Financing ALWAYS get your financing BEFORE you go car shopping

AUTHOR: Fritz - (U.S.A.)

POSTED: Friday, May 27, 2005

ALWAYS get your financing BEFORE you go car shopping. Your CREDIT UNION will tell you what your limits are. They can also tell you invoice prices on new cars so you know what the dealer paid and avoid paying unneccesary MSRP prices, and they can tell you what the accurate price of the used varieties that interest you will be more accurately in your area than a Blue Book. The Blue Book might not be accurate for all parts of the country. They can also warn you away from lots they have consecutively seen as problem sellers.

Do not rely on the DEALER to give you an accurate assessment of the vehicle condition, provide fair financing, or a decent value for your car. It's like asking the fox to watch your chickens. Here, help me save all the cash I can. promise me this car is a good one and tell me you'll give me a good deal. NOT going to happen reliably!

What you see is what you get. YOU need to learn to see BETTER the flaws of the vehicle. Dealer isn't going to tell you! YOU need to let YOUR mechanic (you know that 1 fellow you've been using for ALL your vehicle repair needs for the past 30 years? No, not that franchise PLACE where the employees are all new every 6 months, but the independent guy!!!) inspect the vehicle end to end - the 100 point inspections are a gimmick to make the uninformed consumer feel better about their purchase.

100 point inspection Mechanic: yep there is an engine in there, yep it's got oil in it, yep there's belts on it, yep there is a transmission in there, yep the a/c is cold.

YOUR mechanic: the engine sounds loose (worn), prob driven hard, noticed the residue of various stickers on car. Might have been raced or driven by a hot rodder. Auto tranny 2nd gear to 3rd gear shift is soft when the tranny is hot so the clutches are worn (or the hydraulic pump, we can test that if you want) and supports the theory that the car was driven hard despite it's low mileage of 50K miles (worn engine, worn tranny). A/C needs at least 2 ounces of Freon won't cool idling in traffic on a hot day, might be a leak at the compressor clutch. The front of the compressor is greasy which also indicates a leak there. The oil has recently been changed but a peek into the valve cover with my borescope shows alot of crud buildup so I don't think the engine was serviced often enough. I also looked into the cylinders with the scope through the sprak plug hole and I saw that #4 cylinder has some cylinder wall damage. Prob a combination of dirty oil, low oil level and being driven hard. The belts are cracked and worn so I suggest, if it was my $14K to leave this car on the lot. It is fine now but evidence says in less than 30K miles you are facing a new engine and tranny and compressor. About $6K in repairs conservatively.
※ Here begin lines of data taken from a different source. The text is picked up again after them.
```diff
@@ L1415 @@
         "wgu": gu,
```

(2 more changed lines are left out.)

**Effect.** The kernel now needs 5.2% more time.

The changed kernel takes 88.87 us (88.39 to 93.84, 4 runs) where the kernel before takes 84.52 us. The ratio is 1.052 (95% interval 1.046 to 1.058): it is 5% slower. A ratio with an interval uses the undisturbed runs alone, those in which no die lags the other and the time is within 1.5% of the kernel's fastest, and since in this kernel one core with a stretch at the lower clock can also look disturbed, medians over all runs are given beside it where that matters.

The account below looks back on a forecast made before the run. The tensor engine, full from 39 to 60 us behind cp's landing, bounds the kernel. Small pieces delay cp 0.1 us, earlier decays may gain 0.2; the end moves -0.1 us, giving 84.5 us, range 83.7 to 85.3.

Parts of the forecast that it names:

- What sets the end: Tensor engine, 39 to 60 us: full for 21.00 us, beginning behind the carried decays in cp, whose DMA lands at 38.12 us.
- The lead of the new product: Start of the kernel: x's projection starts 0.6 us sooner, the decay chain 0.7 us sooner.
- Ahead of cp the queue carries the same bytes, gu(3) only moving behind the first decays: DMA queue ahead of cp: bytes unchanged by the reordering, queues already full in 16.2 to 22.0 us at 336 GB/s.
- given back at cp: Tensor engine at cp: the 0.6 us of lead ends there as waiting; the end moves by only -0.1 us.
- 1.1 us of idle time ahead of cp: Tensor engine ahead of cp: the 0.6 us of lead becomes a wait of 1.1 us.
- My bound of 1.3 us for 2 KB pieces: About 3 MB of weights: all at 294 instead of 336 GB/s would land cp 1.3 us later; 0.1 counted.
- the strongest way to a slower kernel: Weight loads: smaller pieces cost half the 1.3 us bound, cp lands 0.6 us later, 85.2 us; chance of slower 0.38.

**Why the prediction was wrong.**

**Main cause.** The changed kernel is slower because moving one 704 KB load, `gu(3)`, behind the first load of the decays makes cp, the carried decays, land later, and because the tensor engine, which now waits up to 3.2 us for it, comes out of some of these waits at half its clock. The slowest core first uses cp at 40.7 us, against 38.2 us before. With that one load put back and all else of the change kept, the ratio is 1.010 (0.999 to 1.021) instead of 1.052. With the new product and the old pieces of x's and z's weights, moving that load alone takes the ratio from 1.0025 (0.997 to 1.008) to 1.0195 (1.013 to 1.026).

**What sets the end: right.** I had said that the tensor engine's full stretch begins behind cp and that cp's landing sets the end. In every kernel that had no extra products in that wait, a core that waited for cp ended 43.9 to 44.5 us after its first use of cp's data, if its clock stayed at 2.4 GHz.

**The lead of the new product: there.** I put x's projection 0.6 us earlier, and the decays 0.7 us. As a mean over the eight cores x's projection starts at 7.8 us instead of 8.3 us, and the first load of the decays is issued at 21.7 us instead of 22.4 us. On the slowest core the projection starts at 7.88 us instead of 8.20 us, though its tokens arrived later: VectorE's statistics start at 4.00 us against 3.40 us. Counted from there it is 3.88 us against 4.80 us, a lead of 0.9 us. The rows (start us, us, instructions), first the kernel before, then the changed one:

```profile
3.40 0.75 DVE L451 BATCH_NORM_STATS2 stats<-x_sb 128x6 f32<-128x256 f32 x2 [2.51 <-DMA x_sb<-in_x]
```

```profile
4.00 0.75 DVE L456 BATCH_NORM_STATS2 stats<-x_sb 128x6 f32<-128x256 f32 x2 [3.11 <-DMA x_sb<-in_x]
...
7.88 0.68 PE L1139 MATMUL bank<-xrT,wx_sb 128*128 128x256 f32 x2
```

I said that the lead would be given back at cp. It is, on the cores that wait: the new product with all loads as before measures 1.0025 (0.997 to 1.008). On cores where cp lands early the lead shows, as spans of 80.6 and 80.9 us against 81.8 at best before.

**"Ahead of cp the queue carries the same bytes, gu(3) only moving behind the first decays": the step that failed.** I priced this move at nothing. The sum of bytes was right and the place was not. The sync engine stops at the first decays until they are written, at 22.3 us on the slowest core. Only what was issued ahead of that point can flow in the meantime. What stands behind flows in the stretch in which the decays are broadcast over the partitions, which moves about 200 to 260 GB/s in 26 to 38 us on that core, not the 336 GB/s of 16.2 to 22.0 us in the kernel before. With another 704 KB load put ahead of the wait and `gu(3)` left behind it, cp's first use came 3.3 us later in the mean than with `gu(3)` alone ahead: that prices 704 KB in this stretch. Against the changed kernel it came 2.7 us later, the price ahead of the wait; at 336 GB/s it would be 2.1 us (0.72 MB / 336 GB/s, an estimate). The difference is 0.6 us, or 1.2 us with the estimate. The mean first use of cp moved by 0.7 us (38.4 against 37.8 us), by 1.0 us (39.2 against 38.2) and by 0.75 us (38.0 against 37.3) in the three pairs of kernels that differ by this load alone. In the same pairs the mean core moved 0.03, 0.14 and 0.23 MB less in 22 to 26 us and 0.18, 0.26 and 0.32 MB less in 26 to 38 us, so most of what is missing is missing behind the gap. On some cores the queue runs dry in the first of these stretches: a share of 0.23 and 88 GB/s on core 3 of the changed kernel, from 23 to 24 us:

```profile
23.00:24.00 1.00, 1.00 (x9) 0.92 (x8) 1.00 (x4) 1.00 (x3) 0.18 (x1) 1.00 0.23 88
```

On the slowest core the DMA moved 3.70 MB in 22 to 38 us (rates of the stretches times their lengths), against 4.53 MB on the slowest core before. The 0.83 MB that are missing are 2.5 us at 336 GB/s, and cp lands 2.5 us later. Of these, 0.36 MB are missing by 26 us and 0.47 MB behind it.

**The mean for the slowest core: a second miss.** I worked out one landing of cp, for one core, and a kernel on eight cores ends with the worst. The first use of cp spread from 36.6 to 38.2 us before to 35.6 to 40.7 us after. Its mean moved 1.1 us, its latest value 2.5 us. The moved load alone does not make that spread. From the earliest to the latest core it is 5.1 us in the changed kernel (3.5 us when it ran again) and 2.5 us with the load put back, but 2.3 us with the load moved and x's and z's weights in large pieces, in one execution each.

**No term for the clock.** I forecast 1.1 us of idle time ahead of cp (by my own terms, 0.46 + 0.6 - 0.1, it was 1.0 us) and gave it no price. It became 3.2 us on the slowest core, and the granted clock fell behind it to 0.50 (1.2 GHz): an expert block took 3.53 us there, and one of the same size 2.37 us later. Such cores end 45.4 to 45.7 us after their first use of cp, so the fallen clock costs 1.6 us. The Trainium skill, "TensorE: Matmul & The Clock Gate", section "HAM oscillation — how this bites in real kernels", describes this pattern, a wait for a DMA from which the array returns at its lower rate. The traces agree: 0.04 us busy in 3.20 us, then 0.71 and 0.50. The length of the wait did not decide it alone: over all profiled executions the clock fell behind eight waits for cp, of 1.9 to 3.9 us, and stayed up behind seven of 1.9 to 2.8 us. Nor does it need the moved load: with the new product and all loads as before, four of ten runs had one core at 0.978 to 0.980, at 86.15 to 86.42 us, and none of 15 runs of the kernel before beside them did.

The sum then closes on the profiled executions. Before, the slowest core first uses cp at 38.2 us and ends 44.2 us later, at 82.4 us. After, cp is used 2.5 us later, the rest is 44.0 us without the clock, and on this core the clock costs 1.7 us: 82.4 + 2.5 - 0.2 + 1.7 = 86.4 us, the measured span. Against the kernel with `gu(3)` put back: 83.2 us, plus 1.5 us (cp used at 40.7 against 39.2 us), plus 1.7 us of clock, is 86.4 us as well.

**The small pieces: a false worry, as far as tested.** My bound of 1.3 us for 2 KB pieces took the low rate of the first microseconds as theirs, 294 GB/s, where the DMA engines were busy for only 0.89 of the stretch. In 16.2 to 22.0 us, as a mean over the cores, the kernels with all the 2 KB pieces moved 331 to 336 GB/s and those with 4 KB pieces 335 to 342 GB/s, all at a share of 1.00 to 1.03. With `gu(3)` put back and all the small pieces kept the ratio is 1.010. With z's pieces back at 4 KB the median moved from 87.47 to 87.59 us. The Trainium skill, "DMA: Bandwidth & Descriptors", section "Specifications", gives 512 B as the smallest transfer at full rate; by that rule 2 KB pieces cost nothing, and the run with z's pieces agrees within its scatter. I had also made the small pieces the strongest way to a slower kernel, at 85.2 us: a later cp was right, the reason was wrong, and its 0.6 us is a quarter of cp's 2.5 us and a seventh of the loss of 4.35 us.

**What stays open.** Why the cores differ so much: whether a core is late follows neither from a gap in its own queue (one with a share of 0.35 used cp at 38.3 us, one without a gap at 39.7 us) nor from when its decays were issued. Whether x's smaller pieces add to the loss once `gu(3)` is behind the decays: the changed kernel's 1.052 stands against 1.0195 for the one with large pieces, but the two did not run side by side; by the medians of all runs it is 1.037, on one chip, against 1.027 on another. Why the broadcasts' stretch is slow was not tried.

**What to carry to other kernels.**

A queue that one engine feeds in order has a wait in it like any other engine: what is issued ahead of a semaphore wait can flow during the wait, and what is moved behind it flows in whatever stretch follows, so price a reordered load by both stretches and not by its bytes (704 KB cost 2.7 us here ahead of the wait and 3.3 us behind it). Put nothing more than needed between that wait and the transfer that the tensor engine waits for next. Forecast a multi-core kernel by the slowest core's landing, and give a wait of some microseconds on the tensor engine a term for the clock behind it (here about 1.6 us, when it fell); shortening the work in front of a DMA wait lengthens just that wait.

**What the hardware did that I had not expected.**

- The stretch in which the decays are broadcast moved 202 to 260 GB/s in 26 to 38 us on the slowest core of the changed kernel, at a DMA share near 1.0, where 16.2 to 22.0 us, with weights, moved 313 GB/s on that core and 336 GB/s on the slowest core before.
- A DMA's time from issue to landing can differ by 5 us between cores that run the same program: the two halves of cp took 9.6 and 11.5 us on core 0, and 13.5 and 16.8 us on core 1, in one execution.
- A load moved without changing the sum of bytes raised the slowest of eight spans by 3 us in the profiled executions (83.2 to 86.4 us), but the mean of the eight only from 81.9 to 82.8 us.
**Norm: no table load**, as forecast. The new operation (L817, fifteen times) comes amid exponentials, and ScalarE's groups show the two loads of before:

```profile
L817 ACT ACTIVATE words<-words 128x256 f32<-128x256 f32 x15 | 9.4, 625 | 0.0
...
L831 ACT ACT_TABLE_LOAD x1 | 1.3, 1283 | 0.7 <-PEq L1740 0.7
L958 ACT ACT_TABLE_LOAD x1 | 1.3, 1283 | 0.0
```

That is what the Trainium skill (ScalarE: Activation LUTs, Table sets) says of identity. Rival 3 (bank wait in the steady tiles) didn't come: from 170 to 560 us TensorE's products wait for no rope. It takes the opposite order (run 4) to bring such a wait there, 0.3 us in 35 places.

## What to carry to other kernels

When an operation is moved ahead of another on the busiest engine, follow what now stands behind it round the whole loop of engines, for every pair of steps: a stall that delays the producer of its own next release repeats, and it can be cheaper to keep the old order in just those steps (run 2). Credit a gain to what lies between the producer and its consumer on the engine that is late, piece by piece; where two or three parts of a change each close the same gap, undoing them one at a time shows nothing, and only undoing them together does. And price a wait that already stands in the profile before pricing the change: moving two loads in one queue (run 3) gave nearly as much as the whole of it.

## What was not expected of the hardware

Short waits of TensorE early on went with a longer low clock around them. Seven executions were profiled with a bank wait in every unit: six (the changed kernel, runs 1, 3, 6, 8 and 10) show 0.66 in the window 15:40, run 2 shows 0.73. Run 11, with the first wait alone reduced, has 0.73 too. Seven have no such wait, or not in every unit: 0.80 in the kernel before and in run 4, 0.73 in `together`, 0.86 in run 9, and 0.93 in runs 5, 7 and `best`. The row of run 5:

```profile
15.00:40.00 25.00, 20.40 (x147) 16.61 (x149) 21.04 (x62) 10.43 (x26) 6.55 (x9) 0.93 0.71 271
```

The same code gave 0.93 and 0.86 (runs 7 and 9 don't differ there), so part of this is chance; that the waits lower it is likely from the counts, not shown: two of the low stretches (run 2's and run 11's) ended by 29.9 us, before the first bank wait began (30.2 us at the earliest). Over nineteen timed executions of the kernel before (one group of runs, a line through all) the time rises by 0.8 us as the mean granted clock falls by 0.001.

Now couple that with the average consumer's reliance on tow services, lack of understanding about how a car works which means they will drive it until a noise is too loud to bear or until it won't drive anymore, owning this car would get expensive quickly. If you knew a little about cars you would know that that rattling noise is not dangerous but that within the next 5K miles you better have the $20 sway bar bushings replace. However the other rattling noise indicates the engine is about 30 minutes from blowing up entirely because there is a crankseal leak and all of your oil is gushing out of the engine and you haven't noticed. Now maybe if you stop now and add oil you can make it to your mechanic, or maybe you still need to have it towed. However if you keep driving it the WHOLE engine is going to be ruined. Think people don't do that? Knew a person who had the oil light on so she drove it across town to the mechanic. The oil light indicates no oil pressure (not low oil level). Drive ruined an otherwise repairable engine (cam seals had begun to leak). The oil light indicates you shoul dhave shut the engine off immediately or 2 minutes before the oil light came on in the first place... I've heard it called a last chance warning light. In actuality it is a too late light!

So the inspection might cost you $100 but it saved you $6K in repairs... Is the 100 point inspection going to indicate these facts? NO.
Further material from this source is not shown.